The pricing tactic worked. Books were over
€4.9bn at launch for the €1.8bn three-tranche
trade and leads tightened spreads by up to
20bp from initial levels, meaning Atos ended up
paying 25bp-45bp across tranches.
By way of contrast, Procter & Gamble, Aa3/
AA-, paid a mere 5bp on a €2.1bn three-parter
on October 24.
“They’re hefty concessions, but Atos has size to
achieve, and it’s an M&A-related bond that they
have to get done,” said a syndicate banker away.
“They’re taking a longer-term pragmatic view.”
Proceeds will help the French IT services
company refinance the US$3.8bn-equivalent of
loans backing its US$3.4bn acquisition of US-
based information technology firm Syntel.
The deal, Atos’s rated debut in the European
investment-grade market, was split between a
€700m 3.5-year, €750m 6.5-year and €350m
10-year.
Atos’s generous approach came after US
chemicals company CELANESE (Baa3/BBB-) only
managed to move the pricing needle by 5bp
from IPTs of 150bp area over swaps for a €500m
long eight-year.
Concessions are likely to remain elevated
for Triple B borrowers in the near term, the
syndicate banker said.
“There is no immediate catalyst for
concessions moving down - especially because
the pipeline is skewed towards Triple Bs.”

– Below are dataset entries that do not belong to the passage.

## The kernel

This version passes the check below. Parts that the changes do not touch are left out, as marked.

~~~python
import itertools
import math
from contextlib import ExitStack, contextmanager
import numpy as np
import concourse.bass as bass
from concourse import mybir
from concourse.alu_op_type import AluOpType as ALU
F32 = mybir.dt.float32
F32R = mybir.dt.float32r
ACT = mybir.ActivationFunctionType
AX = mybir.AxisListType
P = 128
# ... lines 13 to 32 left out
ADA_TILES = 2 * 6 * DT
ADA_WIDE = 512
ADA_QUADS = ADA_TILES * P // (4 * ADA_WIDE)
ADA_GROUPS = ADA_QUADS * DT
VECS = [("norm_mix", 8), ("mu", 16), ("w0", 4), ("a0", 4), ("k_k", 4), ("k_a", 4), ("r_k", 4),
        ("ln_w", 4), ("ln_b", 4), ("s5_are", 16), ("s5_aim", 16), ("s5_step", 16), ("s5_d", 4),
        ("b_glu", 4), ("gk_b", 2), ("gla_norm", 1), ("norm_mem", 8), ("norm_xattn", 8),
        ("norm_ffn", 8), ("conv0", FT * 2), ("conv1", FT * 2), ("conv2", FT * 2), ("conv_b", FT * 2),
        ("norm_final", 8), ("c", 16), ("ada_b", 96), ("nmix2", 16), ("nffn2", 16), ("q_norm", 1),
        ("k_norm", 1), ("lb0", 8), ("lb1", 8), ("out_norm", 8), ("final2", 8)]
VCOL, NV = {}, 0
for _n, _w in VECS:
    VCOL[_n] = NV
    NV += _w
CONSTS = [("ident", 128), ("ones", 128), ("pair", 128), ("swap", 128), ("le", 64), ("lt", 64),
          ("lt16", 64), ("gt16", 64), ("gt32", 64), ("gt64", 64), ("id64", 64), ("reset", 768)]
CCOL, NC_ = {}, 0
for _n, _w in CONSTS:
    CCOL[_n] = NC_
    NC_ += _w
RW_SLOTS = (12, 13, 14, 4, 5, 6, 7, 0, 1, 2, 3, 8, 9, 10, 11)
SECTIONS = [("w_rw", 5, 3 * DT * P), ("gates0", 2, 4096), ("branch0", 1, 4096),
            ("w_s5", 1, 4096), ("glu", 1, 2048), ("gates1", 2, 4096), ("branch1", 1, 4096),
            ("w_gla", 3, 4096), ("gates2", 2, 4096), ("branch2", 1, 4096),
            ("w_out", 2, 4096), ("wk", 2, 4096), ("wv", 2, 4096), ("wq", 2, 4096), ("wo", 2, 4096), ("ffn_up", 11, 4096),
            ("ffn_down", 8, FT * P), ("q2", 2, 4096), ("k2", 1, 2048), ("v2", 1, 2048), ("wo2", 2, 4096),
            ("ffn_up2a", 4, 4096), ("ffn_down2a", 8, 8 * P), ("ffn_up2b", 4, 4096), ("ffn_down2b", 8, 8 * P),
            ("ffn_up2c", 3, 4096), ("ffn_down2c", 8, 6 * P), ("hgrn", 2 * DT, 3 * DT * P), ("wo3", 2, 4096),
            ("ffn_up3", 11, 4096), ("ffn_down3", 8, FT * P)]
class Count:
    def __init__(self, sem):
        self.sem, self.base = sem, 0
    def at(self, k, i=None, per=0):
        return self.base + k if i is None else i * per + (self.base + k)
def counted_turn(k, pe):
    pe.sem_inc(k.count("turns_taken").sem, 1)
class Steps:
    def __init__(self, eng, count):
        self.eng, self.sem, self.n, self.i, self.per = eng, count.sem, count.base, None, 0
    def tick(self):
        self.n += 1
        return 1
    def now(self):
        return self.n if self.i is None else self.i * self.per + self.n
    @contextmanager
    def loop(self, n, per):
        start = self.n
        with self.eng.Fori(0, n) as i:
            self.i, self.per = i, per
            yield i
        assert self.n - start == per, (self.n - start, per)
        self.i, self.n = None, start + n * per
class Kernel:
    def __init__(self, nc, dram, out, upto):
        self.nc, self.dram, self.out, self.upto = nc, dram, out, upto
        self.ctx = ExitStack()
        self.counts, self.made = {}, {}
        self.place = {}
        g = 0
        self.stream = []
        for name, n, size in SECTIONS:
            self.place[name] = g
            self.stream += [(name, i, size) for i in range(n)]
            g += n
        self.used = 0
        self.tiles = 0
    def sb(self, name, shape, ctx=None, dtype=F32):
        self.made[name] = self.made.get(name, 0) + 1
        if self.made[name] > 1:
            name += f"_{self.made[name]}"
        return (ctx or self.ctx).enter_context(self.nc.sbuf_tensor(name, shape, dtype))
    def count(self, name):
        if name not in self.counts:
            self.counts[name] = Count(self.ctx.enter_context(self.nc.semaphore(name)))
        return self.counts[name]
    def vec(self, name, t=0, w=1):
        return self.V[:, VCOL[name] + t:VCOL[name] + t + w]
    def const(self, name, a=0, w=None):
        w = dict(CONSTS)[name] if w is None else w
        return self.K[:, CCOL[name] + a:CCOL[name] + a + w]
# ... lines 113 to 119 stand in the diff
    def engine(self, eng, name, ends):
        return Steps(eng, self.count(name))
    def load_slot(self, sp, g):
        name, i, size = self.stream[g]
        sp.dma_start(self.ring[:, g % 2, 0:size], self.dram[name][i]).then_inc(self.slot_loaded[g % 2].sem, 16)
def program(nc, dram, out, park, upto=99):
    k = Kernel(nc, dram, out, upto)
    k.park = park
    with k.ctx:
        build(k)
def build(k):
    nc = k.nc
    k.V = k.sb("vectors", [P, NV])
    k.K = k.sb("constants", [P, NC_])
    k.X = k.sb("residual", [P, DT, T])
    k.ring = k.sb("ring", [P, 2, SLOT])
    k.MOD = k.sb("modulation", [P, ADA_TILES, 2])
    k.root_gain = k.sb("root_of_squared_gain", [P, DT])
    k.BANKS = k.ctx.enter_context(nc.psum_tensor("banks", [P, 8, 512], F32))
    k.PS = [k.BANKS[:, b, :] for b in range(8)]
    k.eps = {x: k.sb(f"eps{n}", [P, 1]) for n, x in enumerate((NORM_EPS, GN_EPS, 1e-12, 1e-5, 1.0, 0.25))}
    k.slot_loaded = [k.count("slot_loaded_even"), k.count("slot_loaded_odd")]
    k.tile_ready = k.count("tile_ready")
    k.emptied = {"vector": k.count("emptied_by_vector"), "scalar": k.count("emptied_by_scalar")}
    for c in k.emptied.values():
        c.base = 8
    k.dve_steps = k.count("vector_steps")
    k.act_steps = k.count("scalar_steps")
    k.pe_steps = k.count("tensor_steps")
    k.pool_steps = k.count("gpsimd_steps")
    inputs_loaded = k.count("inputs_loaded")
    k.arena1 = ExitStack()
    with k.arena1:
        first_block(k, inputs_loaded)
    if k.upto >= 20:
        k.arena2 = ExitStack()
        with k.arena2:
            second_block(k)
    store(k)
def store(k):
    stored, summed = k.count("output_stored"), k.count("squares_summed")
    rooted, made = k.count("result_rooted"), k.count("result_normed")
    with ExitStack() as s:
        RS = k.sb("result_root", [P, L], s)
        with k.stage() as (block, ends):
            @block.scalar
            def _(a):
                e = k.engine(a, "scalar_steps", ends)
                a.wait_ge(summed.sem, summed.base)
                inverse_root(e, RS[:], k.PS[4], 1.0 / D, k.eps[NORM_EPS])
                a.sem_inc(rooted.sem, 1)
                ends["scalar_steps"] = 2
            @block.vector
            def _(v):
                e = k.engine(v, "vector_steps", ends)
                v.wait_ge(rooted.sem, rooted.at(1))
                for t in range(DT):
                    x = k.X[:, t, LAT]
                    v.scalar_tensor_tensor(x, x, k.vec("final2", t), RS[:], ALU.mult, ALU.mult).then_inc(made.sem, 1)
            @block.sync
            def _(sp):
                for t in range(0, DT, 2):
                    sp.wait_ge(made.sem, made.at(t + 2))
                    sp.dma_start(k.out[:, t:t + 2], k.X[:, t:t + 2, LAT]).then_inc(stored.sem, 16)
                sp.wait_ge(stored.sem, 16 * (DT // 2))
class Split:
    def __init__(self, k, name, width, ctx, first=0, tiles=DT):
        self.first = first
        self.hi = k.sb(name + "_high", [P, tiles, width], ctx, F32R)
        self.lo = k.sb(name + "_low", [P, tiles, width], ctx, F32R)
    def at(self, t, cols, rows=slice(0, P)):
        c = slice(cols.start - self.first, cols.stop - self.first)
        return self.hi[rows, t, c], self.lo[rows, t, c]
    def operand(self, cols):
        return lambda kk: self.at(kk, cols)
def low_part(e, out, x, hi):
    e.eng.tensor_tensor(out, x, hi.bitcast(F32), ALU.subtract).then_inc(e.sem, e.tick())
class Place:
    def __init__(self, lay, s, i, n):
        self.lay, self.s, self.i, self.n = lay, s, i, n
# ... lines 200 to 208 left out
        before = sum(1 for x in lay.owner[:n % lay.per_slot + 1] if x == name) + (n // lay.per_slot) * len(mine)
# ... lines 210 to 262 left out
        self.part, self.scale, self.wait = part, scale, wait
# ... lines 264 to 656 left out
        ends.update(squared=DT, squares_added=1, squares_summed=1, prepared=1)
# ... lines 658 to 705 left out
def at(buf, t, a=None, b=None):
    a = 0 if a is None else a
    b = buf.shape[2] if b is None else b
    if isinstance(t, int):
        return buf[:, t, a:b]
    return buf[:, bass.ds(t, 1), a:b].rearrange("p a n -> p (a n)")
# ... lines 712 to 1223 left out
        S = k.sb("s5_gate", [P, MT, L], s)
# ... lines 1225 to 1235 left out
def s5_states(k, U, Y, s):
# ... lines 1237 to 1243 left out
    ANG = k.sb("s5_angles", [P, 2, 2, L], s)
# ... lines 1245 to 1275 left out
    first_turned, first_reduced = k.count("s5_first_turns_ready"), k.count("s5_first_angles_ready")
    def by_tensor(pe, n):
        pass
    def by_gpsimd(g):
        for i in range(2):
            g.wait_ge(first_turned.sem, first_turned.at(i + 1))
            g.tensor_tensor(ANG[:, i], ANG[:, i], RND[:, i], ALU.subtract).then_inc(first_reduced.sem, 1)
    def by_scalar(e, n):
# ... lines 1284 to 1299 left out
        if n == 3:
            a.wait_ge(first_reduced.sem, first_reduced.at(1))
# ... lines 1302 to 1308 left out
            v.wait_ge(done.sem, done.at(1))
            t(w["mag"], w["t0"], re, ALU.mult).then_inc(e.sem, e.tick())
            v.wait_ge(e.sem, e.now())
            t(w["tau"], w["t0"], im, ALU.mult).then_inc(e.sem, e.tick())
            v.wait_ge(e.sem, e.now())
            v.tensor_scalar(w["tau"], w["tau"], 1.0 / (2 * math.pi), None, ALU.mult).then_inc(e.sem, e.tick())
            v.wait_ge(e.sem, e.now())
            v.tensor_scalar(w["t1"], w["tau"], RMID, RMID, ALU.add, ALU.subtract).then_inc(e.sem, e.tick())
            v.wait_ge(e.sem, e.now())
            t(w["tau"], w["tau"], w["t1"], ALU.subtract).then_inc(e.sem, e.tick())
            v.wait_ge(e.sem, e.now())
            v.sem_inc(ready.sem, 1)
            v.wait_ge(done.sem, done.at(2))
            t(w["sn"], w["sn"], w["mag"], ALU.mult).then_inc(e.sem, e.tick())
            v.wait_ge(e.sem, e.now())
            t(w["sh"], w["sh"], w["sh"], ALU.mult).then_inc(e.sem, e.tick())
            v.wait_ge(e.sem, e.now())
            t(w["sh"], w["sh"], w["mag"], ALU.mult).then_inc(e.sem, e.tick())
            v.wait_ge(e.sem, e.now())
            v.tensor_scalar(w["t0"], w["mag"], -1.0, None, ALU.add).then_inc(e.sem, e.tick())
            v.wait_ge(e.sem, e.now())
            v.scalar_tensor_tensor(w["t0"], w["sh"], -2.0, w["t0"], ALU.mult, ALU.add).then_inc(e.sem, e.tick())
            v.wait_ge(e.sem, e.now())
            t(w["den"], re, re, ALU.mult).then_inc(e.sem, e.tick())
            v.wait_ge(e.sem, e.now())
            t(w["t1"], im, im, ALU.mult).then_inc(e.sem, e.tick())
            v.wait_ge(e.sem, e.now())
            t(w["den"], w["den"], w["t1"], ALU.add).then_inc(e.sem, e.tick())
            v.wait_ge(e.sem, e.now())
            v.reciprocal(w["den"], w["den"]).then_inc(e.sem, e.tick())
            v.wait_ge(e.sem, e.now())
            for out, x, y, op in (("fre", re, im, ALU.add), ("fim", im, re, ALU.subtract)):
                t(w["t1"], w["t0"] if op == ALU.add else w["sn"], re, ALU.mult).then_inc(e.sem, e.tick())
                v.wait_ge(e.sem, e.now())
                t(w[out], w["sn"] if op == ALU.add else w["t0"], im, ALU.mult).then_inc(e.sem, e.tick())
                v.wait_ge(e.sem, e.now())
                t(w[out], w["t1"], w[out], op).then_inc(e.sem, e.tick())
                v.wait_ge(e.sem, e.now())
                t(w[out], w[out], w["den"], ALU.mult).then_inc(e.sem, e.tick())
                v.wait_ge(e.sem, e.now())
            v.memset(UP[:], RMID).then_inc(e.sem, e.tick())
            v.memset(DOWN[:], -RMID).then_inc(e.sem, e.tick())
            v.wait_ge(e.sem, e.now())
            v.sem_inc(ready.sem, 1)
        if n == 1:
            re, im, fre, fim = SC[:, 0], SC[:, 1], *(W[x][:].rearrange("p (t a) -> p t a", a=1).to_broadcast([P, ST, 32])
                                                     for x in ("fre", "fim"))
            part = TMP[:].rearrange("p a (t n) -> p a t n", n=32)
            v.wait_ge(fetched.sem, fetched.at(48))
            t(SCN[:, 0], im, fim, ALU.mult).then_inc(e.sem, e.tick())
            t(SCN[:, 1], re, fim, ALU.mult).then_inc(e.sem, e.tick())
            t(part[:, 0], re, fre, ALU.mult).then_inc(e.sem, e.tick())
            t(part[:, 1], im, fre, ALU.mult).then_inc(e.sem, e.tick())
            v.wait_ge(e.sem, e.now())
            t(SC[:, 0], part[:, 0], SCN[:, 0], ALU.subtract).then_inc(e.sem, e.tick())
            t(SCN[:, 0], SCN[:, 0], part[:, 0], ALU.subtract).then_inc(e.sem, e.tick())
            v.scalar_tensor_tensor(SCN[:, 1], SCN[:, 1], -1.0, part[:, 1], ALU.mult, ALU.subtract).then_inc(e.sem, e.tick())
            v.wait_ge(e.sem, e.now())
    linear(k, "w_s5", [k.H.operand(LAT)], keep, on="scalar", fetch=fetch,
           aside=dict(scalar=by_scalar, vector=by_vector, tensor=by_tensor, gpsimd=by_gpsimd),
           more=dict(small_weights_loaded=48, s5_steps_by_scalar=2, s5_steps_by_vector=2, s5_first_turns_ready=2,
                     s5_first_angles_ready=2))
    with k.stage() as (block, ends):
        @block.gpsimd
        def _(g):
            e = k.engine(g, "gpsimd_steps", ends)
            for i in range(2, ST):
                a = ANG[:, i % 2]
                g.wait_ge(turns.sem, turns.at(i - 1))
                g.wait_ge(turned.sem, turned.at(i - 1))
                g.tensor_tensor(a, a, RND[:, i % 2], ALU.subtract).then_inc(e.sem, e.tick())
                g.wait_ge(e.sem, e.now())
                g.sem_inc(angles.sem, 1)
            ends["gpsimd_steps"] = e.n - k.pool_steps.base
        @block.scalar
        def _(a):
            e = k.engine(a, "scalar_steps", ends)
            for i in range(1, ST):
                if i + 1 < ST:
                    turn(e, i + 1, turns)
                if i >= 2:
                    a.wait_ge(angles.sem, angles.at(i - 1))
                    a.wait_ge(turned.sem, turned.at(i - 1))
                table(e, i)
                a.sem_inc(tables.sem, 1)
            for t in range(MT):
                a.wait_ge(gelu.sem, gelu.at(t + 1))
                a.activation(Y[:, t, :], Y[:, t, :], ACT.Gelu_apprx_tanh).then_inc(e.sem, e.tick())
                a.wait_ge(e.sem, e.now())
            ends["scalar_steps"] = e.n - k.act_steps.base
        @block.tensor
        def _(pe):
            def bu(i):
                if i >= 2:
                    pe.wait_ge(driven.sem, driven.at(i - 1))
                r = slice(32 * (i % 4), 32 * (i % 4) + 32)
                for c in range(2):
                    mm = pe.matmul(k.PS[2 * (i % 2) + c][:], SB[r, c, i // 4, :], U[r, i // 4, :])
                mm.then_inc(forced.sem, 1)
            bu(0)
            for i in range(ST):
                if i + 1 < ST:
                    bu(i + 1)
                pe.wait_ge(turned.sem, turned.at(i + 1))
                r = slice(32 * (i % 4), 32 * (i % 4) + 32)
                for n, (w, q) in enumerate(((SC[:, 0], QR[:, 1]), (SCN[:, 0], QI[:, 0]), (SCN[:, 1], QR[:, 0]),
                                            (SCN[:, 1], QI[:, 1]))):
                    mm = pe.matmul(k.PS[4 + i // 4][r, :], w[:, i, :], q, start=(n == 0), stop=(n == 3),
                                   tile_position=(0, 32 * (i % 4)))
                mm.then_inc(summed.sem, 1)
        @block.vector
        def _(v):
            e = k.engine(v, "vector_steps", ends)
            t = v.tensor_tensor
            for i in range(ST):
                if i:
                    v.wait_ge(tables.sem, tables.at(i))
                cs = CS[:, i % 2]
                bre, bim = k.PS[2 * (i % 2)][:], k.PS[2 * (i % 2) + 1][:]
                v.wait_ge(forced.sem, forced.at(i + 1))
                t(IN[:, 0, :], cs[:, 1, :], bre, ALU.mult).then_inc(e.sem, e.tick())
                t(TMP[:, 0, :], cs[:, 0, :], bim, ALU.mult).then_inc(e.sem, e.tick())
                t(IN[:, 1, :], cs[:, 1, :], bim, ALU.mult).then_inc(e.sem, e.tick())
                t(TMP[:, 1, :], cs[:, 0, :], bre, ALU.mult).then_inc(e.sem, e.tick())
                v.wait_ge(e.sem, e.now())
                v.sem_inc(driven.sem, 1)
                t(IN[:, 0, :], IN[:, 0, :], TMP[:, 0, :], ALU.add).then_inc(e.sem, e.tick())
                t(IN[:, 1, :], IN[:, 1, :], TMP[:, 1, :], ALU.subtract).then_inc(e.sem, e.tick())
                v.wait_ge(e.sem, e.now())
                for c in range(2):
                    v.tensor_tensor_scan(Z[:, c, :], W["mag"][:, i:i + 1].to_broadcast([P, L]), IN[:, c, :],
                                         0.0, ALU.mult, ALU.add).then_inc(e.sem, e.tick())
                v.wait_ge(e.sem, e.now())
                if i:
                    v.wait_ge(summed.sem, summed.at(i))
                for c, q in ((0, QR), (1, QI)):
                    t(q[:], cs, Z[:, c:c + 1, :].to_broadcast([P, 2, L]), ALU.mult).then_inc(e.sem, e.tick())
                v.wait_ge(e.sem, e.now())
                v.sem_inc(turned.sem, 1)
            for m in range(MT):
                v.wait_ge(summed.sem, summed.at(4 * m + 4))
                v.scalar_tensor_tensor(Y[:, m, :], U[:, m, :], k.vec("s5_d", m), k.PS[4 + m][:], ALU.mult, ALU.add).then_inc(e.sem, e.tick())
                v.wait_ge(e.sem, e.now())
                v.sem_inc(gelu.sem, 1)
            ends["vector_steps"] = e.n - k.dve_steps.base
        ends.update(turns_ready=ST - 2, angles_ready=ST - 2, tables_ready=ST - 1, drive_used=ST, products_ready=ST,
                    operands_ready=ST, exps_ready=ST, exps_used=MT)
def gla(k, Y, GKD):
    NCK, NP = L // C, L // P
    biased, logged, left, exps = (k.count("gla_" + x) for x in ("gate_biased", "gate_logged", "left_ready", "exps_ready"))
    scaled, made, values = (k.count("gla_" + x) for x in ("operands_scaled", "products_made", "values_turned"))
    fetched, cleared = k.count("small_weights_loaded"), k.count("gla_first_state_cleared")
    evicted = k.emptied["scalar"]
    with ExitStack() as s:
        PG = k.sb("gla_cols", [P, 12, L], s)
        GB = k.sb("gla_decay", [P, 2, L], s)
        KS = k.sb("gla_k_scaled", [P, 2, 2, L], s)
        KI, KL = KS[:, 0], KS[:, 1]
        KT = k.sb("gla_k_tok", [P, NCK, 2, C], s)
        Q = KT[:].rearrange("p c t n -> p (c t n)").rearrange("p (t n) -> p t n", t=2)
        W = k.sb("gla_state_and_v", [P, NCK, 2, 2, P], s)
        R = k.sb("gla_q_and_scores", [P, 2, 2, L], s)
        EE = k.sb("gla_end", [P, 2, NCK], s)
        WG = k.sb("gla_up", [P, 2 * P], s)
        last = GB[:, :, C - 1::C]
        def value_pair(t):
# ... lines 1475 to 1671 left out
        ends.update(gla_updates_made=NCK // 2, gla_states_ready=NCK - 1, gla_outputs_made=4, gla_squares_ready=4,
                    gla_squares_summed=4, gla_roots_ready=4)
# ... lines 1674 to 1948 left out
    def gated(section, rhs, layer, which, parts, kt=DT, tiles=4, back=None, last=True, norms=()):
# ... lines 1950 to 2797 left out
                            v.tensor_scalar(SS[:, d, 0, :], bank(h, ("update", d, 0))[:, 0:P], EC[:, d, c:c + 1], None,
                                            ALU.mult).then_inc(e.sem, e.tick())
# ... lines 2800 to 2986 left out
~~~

Higher-rated borrowers are sitting on the
sidelines while the market looks volatile.
Potential borrowers include Grenke, Tele2 and

Intercontinental Hotels, all of which carry ratings
within the Triple B bracket and may have to be more
cautious about their approach to pricing, bankers say.
“It’s clear investors are being relatively price
sensitive,” a second syndicate banker said. “It is
not the market for people who are looking for
opportunistic funding.”
The issuers in the pipeline are to some extent
idiosyncratic and so should not be taken as a
direct reflection of investor appetite overall, a
third syndicate banker said.
“Each has its own story and peculiarity, and
there’ll be a price to get them done,” he said.
“I want to see where a credit like Saint-Gobain
or Telefonica comes.”

MARKET FEARS
Fears about the end of the cycle and a poor earnings
season have generated what BAML analysts call an
exodus out of corporate bonds towards safer ground
such as government debt and money markets.
High-grade funds recorded their eleventh
week of outflows in a row last week, according to
BAML analysts.
One problem at present is that Triple B credits
are skewed towards cyclical sectors that investors
are avoiding, such as autos, a DCM banker said.
Triple B companies have printed just under
€125bn in the European corporate market this
year, according to IFR data, out of a total €197bn.
Those golden times could soon be over.
“The psychology of the market has turned,” a
third syndicate banker said.
Despite the volatility, bankers do not feel as if there
will be a problem getting any of the deals done.
“There’s a difference between pricing impact
and an execution risk impact,” the second syndicate
banker said. “For me, it’s more a pricing discussion
than a ‘don’t want to buy anything’ discussion.”